Police Commissioner of the Somali Democratic Republic

Vice chairman of Alliance for the Re-liberation of Somalia

Personal details
- Born: 2 January 1933 Erigavo, British Somaliland
- Died: 26 April 2022 (aged 89) Djibouti
- Resting place: Hargeisa, Somalia
- Children: 9

= Jama Mohamed Ghalib =

Jama Mohamed Ghalib (Jaamac Maxamed Ghalib, جامع محمد غالب; 2 January 1933 – 26 April 2022) was a Somali writer, military leader, police chief and politician from Erigavo, Somalia. He was a leading figure of the Alliance for the Re-liberation of Somalia.

== Life and career ==
Ghalib hailed from the Eidagale clan of the Isaaq clan family. He was a major general in the army of the Somali Republic, and was later appointed the Police Commissioner of the Somali Democratic Republic. Ghalib also held various ministerial and cabinet positions in the government of Somalia, including Secretary of Interior, Minister of Labor and Social Affairs, Minister of Local Government and Rural Development, Minister of Transportation, and Minister of Interior from 1974 to 1984.

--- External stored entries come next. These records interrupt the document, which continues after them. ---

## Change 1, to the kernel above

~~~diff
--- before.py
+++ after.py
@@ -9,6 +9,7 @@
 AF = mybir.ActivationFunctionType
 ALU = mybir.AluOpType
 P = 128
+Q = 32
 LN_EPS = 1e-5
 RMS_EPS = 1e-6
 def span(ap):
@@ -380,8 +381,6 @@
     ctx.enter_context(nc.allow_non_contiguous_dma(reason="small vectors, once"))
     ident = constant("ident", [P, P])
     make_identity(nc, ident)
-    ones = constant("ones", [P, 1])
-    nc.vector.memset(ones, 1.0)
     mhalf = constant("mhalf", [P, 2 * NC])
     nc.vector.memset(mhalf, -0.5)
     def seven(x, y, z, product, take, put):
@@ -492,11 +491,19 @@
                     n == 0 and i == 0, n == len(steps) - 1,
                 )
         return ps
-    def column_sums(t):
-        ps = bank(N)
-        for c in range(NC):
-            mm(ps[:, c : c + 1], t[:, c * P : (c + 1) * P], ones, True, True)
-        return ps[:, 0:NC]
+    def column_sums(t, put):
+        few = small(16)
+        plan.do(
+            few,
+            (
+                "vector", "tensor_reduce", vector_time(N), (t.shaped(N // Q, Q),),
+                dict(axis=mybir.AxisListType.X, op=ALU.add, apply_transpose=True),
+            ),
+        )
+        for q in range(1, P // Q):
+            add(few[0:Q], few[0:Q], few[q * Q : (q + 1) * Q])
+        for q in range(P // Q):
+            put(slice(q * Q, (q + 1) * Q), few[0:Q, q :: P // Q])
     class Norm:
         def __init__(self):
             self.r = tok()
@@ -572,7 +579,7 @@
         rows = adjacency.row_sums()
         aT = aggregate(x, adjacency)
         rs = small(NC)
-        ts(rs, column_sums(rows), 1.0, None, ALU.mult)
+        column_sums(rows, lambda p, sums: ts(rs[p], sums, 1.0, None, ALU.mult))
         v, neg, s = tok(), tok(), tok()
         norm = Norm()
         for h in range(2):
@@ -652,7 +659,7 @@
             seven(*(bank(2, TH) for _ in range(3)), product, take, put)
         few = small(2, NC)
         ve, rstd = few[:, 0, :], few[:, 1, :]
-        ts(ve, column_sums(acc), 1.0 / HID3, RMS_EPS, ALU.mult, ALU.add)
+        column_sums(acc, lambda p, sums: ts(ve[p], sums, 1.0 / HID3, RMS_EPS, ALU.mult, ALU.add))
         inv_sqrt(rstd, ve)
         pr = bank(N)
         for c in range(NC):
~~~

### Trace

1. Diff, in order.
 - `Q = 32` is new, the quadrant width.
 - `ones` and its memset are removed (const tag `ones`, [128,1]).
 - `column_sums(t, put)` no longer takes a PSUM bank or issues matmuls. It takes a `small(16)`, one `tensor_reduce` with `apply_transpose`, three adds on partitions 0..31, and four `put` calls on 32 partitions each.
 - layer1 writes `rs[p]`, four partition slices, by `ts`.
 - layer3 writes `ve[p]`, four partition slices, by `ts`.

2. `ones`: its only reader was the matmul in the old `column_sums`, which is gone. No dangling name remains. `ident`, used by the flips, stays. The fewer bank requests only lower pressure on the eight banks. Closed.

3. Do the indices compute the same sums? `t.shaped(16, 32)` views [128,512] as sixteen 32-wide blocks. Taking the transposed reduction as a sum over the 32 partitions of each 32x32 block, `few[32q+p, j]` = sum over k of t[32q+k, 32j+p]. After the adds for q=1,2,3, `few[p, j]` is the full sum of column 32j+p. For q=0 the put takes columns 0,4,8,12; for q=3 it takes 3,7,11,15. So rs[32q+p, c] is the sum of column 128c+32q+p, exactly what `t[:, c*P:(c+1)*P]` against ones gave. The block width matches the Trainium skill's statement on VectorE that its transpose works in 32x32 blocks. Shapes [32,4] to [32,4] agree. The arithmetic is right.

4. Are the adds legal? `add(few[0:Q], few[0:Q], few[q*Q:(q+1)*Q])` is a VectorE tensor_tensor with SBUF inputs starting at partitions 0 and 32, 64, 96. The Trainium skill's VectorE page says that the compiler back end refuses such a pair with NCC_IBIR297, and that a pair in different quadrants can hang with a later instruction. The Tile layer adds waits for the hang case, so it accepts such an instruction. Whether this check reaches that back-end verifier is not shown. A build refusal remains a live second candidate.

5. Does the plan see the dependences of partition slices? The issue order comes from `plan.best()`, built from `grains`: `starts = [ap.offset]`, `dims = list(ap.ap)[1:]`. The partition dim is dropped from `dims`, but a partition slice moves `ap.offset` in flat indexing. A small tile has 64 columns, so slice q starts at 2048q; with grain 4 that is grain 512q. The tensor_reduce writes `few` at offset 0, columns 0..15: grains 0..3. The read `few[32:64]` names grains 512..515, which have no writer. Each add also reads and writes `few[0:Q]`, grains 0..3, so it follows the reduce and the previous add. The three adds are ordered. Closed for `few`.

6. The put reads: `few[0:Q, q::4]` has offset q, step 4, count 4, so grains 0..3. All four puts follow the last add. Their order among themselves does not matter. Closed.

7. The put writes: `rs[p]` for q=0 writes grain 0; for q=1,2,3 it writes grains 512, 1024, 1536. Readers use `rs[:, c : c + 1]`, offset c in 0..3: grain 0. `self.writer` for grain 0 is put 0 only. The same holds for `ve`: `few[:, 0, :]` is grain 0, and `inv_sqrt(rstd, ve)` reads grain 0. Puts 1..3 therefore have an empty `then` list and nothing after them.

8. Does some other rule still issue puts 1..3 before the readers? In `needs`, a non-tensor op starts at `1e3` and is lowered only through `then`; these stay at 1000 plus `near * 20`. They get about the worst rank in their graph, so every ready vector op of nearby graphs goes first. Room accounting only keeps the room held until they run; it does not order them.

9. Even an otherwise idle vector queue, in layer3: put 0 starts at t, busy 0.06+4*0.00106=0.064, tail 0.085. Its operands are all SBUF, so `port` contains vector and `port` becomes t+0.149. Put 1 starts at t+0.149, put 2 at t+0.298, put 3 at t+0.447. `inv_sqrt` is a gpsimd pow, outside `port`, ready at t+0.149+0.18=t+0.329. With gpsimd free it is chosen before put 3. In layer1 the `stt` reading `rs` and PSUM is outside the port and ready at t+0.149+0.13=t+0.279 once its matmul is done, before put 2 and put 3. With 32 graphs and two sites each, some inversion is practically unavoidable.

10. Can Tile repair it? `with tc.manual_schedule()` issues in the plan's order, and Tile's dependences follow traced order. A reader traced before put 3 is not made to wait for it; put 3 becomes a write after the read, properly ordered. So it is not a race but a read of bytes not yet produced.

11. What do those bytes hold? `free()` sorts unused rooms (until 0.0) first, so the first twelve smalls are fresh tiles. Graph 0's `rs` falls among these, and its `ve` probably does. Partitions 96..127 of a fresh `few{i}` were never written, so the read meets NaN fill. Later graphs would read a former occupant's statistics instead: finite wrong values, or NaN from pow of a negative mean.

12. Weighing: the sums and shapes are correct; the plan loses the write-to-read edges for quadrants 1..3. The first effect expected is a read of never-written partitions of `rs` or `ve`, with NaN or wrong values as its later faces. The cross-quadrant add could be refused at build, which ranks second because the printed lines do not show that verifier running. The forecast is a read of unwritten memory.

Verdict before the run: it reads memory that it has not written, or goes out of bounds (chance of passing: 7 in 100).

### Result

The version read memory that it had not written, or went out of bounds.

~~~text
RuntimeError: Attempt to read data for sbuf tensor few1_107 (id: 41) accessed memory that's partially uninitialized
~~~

Ghalib, a politician from the north who believed in union with Somalia, was briefly detained by Somaliland authorities in August 2003. This resulted in a brief exchange of gunfire.

After his retirement from politics, Jama wrote on Somali history. He taught history, political science and public administration at universities in Mogadisho, including City University, Mogadisho.

During the Ethiopian invasion and occupation of Somalia, Jama served as one of the two vice chairman of the Alliance for the Re-liberation of Somalia, the principal insurgent political opposition.

Ghalib died in Djibouti on 26 April 2022, at the age of 89.

== Books ==
- Somali Phoenix
- The Cost of Dictatorship: The Somali Experience
- Who is a Terrorist? (First & Second Edition 2002 & 2005, respectively).